I have hope for this new Primary Care doc. He doesn’t seem daunted by my impressive list of medications and conditions. He is willing to work with me as long as it doesn’t involve making medical decisions that should be made by specialists, which is perfectly reasonable. He listened to what I had to say yesterday, and when he spoke, he asked questions and said things that made sense. He was friendly and kind, and was even wearing a lavender shirt and a white tie with purple and lavender stripes (purple is my favorite color, so this made me happy).

He wants me to try to work with my other doctors to cut down on my meds, which I hope I can do. There are a few I’m taking that I’m not sure are helping, so decreasing the dosages with the help of whatever specialist prescribed them is a good idea.

He’s ordered a bone density test and a gastric emptying study for me. (I won’t go into why bone density is a worry for me at 37 years old, but it is.) My last gastric emptying study – the one that determined I had idiopathic gastroparesis – was 9 years ago, so we want to see how my digestion is doing these days. I had been on Reglan (a motility aid that helped considerably with my gastroparesis) for years, until a doctor took me off it last year due to the risk of tardive dyskinesia. (Scary stuff!) I did not get noticeably worse when I went off it, so that was that.

I told him about the work I’m doing to try to get better – the weekly psychotherapy sessions, weekly Fibromyalgia Life Coach sessions, trying to develop more of a social life because it makes me happier. That’s all been working out well for me, though I hit bumps in the road when life interferes (throwing horrible eye allergies at me, or giving me a mystery illness with a slight fever like I have now, or what have you). (Side note: the eyes have been much better lately! Hooray!)

Here’s the killer, though: he wants me to try making drastic dietary changes. Ummm…drastic? Yikes! I love food. My diet is already restricted significantly because I cannot eat wheat or soy or raw vegetables without getting really sick. I will give up coffee and chocolate over my dead body. Same with dairy products, though I can try to decrease them somewhat, I think – if I can think of other things to eat!

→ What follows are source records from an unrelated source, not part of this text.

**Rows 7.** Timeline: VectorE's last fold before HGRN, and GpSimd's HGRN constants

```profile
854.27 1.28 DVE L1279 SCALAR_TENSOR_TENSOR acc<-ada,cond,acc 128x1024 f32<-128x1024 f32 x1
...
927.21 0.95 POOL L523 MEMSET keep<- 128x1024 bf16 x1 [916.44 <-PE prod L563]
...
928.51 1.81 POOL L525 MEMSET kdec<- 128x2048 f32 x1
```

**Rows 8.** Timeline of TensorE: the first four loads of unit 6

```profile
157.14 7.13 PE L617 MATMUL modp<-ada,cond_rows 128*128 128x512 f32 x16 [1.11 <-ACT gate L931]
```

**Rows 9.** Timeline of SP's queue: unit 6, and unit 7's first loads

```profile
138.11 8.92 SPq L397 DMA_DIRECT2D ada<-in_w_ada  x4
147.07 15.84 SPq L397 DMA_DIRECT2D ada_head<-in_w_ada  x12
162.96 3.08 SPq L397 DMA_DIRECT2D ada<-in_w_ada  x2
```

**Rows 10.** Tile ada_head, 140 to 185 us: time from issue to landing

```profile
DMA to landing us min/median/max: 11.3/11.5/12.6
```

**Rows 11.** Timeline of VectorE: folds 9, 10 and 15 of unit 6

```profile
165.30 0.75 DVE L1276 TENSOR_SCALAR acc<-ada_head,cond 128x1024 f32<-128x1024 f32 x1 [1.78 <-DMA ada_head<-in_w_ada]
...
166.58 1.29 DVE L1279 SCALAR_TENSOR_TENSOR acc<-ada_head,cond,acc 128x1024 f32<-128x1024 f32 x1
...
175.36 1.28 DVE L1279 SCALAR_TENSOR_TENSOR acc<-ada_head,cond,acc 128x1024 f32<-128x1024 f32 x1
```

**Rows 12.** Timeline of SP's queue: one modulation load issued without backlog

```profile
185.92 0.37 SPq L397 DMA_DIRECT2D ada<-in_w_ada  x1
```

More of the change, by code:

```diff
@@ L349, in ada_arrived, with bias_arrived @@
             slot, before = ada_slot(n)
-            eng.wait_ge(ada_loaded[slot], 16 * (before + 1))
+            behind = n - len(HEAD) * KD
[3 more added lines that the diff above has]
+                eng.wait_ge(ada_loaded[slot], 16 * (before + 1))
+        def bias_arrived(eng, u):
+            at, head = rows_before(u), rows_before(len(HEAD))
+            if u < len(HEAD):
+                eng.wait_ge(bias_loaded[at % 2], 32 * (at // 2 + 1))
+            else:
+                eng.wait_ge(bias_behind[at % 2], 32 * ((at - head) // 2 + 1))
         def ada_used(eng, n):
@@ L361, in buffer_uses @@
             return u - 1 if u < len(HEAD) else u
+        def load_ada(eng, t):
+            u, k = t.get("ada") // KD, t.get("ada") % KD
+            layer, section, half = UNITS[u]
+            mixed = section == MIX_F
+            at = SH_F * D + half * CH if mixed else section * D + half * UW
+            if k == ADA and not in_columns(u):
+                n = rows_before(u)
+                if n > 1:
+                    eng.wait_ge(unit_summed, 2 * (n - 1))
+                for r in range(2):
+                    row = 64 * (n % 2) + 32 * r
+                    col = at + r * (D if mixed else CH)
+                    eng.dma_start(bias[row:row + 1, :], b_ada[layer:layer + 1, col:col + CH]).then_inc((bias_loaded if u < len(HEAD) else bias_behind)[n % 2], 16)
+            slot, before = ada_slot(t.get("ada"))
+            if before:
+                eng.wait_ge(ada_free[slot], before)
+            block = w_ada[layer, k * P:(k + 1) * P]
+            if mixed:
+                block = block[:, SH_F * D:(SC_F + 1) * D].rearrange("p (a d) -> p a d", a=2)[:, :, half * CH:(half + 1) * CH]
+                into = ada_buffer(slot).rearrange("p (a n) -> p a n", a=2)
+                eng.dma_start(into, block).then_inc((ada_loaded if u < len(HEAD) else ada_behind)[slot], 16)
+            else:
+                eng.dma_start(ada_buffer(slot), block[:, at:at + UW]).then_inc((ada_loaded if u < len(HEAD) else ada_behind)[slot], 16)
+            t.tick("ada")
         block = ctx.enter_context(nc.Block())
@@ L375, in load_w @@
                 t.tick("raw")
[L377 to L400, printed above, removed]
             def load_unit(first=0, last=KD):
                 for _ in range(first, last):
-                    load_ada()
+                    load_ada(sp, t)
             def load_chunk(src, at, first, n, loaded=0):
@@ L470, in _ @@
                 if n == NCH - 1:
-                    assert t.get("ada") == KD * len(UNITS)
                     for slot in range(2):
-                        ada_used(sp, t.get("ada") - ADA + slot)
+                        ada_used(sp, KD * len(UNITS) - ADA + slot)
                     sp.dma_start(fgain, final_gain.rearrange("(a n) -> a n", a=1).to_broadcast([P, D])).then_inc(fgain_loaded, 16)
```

The main thing he suggested to me was an anti-inflammatory diet. However, in my Internet research, it’s become apparent that a lot of sites (and doctors) disagree on what that means. To that end, I’ve reserved a few books from the library on what one should or should not eat with chronic pain, all of which have recipes included. I figure I’ll cherry pick what I can from those.

I’m of the opinion that drastic dietary changes would be a bad idea for me unless I were absolutely desperate to try something new. Food brings me joy. When I don’t eat food I like, and/or when I don’t eat enough, I feel deprived – something I tend to think that I feel often enough as a fibro patient. I don’t want more deprivation.

However, I’ve known for a while that I need to cut down on sugar. A lot. I have a terrible sweet tooth, and although my sweet-eating is limited to what doesn’t contain wheat or soy, that still leaves a lot of delicious things. (Gluten-free baked goods from my favorite farmer’s market vendor…Ice cream…Fancy chocolate. Mmmm.) Cutting out sugar completely would make me a totally miserable human being, but cutting down on it would probably decrease my pain levels. I am sensitive enough to sugar that I can actually feel my pain get worse after eating something particularly sugar-laden. Not a good feeling (except for my taste buds!).

That’s all I’ve got to say about the Primary Care Physician visit for now.

On another note, Fibro Coach suggested I try melatonin for sleep. For a very long time, I’ve been on Trazodone as a sleep aid, and lately my sleep hasn’t been great even with that. I tried the melatonin. It worked too well! I found myself sleeping straight through the night for 10-12 hours. That would be fine if I had nothing to do, but I do actually need to get out and do things sometimes, so I’ve cut it down to half a pill. I’ve also tried reducing the Trazodone (with a doctor’s help). Not sure how that will work out. Wish me luck!